Your FX measures within .08gr if you were to compare it to a better scale.

Yeah, I know it's not within .02gr. Based on the spec sheet, I figured it to be more like +/- .03gr . . . saying within .06 gr if you will.

FS Specs.jpg
 
@straightshooter1

I'm not invested enough to spend close to 1k on a scale combo. That being said, I'm attempting to get as precise as I can, with the equipment that I have. Right now, the margin of error in my equipment is my external limiting factor. That being said, I'm trying to reduce my own margin of error to work within my equipment's margin of error.

I would love a scale like that, but if I can squeeze single digit SDs and low ESs out of what I currently have in a consistent way, then I know I have bottomed out and its worth upgrading my scale to something like that FX-210i.

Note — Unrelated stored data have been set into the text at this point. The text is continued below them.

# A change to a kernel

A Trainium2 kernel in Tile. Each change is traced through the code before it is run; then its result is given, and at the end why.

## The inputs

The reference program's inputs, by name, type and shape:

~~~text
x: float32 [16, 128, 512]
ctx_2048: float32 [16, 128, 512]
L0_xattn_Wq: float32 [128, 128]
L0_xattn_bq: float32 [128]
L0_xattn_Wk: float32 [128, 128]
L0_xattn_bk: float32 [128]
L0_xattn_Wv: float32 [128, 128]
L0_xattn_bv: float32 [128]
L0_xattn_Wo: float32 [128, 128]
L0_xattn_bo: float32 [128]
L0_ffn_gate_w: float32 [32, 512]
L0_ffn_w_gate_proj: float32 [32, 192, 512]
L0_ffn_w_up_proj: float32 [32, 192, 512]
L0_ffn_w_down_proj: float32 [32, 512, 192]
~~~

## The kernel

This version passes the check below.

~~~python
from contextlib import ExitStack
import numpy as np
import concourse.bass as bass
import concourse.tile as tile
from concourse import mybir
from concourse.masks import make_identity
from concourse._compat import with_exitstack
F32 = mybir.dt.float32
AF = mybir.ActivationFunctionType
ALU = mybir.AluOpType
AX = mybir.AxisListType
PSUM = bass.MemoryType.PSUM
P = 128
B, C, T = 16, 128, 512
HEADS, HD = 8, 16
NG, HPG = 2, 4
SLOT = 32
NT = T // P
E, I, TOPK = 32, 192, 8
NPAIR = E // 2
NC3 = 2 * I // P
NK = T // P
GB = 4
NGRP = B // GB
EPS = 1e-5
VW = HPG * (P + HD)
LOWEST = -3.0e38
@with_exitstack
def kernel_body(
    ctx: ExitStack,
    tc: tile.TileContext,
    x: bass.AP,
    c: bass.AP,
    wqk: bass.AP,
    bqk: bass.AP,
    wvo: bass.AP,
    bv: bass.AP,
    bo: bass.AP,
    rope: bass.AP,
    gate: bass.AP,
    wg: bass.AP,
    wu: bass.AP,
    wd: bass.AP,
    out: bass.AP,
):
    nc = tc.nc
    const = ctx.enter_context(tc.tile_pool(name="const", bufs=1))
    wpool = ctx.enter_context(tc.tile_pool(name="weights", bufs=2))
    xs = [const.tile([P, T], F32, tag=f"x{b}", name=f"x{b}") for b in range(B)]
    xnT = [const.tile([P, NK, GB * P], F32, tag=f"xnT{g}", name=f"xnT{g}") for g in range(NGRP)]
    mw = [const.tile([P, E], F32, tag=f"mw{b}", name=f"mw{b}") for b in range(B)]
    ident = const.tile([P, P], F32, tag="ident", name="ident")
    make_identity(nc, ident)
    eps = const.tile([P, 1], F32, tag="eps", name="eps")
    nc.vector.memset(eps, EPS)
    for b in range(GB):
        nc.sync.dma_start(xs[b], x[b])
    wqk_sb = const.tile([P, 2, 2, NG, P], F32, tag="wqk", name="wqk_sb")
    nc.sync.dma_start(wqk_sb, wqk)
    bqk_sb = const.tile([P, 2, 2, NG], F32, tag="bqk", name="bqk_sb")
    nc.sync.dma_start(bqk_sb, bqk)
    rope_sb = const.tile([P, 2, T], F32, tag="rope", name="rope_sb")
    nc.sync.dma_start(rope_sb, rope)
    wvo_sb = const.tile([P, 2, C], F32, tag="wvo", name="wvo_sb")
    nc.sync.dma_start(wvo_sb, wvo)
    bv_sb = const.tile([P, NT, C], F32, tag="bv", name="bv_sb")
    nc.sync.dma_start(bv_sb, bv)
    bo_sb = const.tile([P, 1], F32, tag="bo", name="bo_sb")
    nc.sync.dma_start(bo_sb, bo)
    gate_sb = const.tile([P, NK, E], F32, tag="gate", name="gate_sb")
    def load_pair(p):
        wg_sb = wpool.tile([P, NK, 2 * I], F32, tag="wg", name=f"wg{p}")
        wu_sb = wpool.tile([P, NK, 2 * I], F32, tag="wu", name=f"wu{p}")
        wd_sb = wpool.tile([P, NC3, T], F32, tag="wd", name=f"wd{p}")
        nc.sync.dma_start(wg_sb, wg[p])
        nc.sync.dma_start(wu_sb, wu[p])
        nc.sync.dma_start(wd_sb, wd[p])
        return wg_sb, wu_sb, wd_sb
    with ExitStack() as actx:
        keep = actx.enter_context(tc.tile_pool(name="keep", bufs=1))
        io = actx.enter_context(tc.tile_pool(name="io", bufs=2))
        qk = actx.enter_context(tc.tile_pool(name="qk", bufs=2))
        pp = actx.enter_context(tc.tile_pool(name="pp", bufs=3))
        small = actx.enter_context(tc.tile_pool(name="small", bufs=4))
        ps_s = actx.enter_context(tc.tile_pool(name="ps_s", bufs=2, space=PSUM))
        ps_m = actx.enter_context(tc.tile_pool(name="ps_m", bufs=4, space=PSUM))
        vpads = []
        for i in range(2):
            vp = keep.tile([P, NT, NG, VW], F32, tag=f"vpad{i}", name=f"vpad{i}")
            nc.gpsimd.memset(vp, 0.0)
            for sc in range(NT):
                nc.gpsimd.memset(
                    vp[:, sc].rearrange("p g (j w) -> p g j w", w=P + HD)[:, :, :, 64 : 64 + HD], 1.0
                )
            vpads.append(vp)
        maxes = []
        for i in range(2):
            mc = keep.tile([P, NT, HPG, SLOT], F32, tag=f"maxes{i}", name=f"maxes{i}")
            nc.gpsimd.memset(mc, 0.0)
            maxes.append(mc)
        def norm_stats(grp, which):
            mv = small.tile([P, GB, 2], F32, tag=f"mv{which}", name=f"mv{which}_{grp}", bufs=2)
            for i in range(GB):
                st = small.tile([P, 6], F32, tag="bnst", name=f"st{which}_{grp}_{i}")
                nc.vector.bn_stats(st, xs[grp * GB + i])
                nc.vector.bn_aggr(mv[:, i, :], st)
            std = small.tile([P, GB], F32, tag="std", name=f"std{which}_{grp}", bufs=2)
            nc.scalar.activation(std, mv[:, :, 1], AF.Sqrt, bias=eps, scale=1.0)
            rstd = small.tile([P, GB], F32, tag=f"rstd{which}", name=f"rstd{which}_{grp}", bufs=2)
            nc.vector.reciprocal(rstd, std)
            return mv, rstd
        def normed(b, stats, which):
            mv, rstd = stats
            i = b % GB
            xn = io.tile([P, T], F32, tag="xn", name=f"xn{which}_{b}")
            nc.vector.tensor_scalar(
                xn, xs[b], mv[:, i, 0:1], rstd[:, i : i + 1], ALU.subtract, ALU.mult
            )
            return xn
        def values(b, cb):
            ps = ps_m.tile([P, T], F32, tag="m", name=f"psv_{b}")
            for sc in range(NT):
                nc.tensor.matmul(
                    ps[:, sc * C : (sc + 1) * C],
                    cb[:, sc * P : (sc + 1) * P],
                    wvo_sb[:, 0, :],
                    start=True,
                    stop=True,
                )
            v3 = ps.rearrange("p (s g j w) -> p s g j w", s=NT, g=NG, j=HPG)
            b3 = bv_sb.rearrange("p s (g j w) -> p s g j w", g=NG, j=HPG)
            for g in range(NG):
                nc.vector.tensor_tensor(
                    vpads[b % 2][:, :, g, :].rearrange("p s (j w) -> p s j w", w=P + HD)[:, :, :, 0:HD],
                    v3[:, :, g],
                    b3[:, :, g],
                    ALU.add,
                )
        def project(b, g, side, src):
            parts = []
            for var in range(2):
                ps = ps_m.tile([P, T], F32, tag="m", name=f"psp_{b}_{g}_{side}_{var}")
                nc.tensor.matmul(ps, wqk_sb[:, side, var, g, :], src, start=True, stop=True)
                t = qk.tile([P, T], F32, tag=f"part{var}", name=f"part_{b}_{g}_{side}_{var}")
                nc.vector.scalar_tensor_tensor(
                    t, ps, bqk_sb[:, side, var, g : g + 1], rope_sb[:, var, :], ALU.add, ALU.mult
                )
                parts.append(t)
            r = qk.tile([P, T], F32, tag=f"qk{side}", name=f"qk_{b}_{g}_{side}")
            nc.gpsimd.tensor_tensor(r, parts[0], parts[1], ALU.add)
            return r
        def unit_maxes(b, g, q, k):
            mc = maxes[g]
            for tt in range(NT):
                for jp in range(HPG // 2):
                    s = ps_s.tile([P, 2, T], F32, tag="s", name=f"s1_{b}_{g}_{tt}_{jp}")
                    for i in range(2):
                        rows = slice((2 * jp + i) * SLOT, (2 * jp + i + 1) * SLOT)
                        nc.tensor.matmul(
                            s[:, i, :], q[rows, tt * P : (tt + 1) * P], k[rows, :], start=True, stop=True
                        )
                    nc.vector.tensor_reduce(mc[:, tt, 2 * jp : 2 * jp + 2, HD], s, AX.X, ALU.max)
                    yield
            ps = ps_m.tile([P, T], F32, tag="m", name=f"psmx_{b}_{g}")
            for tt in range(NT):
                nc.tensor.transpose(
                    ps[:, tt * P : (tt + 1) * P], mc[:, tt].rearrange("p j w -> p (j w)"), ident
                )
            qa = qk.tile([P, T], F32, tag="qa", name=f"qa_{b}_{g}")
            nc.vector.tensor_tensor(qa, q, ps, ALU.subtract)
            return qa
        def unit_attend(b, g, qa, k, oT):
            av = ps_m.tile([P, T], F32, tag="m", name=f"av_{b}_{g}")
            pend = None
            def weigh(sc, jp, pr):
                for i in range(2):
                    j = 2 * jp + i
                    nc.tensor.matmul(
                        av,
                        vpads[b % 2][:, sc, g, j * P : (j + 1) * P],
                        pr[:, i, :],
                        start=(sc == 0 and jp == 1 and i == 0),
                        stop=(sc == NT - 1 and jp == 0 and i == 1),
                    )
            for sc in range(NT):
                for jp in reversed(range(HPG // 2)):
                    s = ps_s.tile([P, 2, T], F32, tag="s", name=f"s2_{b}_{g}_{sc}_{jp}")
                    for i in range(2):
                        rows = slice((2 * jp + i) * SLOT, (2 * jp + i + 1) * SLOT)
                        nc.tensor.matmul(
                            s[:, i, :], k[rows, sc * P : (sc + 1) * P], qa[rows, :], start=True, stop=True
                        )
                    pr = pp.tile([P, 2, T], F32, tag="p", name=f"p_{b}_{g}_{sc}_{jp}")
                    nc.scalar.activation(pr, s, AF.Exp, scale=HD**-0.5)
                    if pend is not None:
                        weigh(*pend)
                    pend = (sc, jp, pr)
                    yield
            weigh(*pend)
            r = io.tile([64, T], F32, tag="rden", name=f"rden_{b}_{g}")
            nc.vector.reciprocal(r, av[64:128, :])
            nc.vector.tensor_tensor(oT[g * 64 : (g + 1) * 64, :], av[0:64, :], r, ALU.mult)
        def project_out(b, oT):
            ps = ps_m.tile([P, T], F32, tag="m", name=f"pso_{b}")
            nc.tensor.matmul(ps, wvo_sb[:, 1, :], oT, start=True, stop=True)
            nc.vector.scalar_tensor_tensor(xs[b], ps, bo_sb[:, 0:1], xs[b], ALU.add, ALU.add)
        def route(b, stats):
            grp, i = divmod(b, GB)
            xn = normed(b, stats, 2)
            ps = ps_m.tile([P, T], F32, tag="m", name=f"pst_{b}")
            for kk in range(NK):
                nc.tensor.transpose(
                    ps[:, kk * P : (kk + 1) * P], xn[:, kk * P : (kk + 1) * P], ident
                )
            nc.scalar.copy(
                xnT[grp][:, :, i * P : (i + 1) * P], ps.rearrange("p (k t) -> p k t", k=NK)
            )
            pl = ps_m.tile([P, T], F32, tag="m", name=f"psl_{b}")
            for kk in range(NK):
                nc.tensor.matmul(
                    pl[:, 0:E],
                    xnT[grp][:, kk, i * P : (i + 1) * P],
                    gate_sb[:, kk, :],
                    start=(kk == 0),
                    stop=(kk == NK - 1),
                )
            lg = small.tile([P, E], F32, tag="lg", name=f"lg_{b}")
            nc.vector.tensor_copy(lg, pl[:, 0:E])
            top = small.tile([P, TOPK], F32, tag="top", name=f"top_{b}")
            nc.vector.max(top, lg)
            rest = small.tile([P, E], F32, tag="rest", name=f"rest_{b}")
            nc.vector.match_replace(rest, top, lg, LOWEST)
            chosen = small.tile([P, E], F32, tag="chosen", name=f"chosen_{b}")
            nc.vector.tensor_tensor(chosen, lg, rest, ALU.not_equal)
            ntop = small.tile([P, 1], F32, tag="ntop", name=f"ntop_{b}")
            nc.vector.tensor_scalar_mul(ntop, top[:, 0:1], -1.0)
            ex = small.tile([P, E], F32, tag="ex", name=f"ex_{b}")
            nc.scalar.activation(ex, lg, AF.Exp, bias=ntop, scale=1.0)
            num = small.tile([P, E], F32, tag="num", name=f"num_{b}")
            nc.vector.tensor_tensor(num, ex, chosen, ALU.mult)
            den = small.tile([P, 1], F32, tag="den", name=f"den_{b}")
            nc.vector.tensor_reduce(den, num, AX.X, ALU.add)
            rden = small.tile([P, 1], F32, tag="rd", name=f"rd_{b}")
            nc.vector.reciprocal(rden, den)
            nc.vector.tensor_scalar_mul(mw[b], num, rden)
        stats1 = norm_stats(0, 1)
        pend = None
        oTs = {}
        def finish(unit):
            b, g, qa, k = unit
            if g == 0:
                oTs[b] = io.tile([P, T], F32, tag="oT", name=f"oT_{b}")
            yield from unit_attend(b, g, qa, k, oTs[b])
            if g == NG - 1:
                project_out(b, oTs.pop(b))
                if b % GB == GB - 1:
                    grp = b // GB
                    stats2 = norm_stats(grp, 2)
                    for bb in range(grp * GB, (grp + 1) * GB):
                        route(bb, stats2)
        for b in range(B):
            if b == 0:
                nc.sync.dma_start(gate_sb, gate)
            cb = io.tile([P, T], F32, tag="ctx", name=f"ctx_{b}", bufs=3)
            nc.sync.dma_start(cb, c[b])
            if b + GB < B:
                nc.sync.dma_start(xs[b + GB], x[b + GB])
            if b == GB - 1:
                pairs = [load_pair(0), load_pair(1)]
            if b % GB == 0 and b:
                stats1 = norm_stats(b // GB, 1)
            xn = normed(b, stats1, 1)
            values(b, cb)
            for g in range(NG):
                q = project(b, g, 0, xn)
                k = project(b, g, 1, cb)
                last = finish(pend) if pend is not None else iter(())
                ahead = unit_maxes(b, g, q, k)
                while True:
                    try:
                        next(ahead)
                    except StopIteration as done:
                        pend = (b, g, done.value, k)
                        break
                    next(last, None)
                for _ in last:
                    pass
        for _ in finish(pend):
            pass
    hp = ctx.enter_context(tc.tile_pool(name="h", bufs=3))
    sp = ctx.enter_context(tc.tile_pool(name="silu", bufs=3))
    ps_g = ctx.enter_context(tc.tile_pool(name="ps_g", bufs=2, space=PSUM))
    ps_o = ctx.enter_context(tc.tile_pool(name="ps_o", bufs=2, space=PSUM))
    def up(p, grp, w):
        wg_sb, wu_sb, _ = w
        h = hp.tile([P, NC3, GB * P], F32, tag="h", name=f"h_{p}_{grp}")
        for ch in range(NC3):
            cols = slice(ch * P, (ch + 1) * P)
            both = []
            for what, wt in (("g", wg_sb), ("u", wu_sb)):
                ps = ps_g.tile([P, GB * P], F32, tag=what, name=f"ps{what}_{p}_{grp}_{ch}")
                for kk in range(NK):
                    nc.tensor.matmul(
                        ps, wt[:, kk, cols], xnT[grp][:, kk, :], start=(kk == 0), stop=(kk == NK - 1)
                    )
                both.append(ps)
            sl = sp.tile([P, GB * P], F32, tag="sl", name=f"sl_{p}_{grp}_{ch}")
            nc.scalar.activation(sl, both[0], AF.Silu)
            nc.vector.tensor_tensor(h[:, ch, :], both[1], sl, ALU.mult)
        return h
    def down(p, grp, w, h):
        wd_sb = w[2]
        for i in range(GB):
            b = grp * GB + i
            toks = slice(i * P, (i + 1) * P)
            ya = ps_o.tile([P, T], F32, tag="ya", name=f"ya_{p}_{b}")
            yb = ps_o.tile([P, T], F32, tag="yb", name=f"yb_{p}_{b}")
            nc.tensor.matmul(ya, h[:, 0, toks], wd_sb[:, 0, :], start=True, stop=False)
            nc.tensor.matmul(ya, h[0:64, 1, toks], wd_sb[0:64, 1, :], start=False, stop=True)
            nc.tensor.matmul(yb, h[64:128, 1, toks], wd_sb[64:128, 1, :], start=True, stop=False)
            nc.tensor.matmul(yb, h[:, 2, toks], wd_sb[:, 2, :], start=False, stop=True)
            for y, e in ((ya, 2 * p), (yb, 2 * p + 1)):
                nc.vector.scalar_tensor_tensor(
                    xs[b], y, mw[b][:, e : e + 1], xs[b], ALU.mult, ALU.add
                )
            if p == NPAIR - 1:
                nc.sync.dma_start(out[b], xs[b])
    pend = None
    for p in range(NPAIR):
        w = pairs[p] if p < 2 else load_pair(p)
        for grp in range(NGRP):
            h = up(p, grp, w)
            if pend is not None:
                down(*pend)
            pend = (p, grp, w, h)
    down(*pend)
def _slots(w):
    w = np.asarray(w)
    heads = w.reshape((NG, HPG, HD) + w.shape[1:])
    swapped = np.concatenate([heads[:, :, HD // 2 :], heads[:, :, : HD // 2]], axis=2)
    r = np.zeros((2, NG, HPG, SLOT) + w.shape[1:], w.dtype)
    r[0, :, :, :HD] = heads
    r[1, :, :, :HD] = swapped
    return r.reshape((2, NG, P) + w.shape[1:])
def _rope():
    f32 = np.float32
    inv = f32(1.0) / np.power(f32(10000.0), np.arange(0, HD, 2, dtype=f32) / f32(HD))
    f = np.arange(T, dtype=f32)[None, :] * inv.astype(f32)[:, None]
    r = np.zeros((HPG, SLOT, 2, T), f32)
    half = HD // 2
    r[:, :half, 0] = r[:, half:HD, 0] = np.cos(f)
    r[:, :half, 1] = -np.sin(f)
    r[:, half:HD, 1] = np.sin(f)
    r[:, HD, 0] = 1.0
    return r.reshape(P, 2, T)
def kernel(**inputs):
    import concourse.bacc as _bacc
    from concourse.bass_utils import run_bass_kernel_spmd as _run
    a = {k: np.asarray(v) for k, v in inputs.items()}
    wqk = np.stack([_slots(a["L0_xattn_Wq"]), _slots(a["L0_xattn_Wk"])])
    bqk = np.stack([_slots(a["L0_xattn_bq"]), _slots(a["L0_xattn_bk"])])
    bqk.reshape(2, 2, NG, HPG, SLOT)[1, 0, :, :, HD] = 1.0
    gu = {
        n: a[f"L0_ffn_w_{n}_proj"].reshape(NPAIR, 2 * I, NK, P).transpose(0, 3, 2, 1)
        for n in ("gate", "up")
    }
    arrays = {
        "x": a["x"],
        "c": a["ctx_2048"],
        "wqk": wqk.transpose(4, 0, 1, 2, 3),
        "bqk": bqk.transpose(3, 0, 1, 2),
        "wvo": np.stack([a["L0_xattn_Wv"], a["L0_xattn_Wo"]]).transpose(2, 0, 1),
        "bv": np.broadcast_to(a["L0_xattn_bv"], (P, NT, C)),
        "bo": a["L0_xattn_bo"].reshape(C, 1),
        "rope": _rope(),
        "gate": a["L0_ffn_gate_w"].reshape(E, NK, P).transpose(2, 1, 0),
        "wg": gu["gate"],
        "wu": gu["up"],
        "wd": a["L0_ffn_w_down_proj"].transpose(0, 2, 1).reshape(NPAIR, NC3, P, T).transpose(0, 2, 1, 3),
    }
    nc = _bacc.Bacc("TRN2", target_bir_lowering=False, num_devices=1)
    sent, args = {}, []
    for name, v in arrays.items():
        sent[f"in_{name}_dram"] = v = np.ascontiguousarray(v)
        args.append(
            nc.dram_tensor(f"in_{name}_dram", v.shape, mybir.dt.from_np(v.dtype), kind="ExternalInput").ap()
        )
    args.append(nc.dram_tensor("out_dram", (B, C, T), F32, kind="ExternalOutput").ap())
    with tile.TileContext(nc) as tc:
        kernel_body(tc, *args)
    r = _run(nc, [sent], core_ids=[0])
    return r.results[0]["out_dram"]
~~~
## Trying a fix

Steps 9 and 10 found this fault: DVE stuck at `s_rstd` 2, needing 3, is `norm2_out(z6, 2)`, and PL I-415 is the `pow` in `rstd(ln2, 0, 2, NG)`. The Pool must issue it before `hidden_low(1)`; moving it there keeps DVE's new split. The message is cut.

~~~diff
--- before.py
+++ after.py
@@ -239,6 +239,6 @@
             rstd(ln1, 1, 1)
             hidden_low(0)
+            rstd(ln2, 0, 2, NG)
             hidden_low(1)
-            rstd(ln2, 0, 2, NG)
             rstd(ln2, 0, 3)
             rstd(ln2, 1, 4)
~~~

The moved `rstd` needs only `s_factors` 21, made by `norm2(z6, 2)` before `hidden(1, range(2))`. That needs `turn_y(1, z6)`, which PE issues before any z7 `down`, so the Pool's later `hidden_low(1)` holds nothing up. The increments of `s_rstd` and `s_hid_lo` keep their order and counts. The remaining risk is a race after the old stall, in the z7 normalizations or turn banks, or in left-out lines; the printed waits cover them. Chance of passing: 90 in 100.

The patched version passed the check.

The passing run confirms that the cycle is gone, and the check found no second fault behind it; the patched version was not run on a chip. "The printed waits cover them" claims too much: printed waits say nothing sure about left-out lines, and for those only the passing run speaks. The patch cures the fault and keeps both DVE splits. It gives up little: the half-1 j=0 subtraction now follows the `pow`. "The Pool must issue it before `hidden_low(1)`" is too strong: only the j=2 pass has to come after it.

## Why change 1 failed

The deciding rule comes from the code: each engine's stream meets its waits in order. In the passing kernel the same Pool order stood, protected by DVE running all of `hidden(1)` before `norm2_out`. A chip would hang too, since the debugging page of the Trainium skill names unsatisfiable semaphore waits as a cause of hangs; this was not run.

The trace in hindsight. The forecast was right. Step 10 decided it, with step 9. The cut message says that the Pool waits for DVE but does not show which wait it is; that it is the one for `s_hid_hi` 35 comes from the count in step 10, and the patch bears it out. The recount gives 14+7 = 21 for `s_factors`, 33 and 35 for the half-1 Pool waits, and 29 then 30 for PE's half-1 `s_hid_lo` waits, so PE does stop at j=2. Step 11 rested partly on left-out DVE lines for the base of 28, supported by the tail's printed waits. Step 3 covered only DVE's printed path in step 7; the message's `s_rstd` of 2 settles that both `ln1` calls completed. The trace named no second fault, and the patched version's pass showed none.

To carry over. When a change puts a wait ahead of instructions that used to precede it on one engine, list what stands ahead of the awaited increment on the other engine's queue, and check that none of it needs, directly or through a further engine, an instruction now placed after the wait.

I like the data you presented, definetly clarifies why I get a flux in velocities even when I think everything is consistent. When my CM lite reads 43.9gr it could actually be off within a margin, which I cannot fix unless I upgrade my equipment.
I never had any difficulties getting 6-7SD’s or better for 10-20 shots with my Hornandy and the RCBS is definitely a bit better scale than the Hornandy.

My old 5-0-5 easily resolves individual grains of H4350 like my FX-120 does and I Didn’t see any major improvement in SD since I started running the V3 setup.
But it’s so much faster and quicker to get set up.